[Source data]
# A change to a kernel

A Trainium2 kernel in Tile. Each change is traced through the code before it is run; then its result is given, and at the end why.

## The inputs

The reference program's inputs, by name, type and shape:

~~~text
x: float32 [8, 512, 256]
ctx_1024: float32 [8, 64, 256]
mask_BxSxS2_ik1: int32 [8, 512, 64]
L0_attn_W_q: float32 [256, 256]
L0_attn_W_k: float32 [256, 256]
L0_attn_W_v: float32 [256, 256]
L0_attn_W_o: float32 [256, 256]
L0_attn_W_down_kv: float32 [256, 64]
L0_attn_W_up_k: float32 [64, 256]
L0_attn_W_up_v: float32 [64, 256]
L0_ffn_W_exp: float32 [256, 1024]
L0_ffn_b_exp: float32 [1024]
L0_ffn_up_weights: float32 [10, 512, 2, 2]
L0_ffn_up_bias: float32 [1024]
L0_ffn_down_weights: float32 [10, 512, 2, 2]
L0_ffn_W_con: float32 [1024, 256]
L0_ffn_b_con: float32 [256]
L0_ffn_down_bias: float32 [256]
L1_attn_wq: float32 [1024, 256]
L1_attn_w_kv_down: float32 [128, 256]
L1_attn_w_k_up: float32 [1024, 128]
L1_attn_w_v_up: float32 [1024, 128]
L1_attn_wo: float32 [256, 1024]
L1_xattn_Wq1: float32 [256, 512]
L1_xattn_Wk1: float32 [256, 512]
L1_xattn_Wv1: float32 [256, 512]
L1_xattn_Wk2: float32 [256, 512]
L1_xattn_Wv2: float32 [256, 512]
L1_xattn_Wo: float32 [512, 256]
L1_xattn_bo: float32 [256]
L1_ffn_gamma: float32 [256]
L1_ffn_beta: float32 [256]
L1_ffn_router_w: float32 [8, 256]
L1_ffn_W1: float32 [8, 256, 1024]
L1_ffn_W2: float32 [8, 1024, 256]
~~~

> _AIM OF THE EXERCISE_: An exact copy of the line containing "L0_ffn_up_bias: float32 [1024]" and all lines after it, through the last line of the entries, is the required answer.

> _TASK RESULT_:
L0_ffn_up_bias: float32 [1024]
L0_ffn_down_weights: float32 [10, 512, 2, 2]
L0_ffn_W_con: float32 [1024, 256]
L0_ffn_b_con: float32 [256]
L0_ffn_down_bias: float32 [256]
L1_attn_wq: float32 [1024, 256]
L1_attn_w_kv_down: float32 [128, 256]
L1_attn_w_k_up: float32 [1024, 128]
L1_attn_w_v_up: float32 [1024, 128]
L1_attn_wo: float32 [256, 1024]
L1_xattn_Wq1: float32 [256, 512]
L1_xattn_Wk1: float32 [256, 512]
L1_xattn_Wv1: float32 [256, 512]
L1_xattn_Wk2: float32 [256, 512]
L1_xattn_Wv2: float32 [256, 512]
L1_xattn_Wo: float32 [512, 256]
L1_xattn_bo: float32 [256]
L1_ffn_gamma: float32 [256]
L1_ffn_beta: float32 [256]
L1_ffn_router_w: float32 [8, 256]
L1_ffn_W1: float32 [8, 256, 1024]
L1_ffn_W2: float32 [8, 1024, 256]
~~~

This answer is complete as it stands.